__What is required__.
Would you return the lines from the one that contains "L0_ffn_b_lin: bfloat16 [2]" to the last line of the entries below, exactly and with nothing added?
#####
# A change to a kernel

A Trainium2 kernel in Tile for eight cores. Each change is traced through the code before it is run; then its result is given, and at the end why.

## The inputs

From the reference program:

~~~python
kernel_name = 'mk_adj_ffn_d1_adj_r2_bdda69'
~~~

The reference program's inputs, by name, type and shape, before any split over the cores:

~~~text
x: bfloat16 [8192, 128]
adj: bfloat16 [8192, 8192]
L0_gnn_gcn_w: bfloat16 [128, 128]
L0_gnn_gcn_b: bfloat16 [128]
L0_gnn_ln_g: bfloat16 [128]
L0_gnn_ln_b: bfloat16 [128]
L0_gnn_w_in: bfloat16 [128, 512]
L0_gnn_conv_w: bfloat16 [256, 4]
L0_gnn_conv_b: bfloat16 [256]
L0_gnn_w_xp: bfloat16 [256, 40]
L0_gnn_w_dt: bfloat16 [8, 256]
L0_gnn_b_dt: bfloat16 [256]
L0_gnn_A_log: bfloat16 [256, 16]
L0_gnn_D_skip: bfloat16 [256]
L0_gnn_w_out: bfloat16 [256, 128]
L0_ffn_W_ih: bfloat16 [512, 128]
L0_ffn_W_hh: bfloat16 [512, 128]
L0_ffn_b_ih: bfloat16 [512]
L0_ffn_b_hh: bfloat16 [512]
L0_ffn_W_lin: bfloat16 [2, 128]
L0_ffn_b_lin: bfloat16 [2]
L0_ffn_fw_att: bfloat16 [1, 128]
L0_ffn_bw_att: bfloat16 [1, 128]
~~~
#####
__Written response__.
L0_ffn_b_lin: bfloat16 [2]
L0_ffn_fw_att: bfloat16 [1, 128]
L0_ffn_bw_att: bfloat16 [1, 128]
~~~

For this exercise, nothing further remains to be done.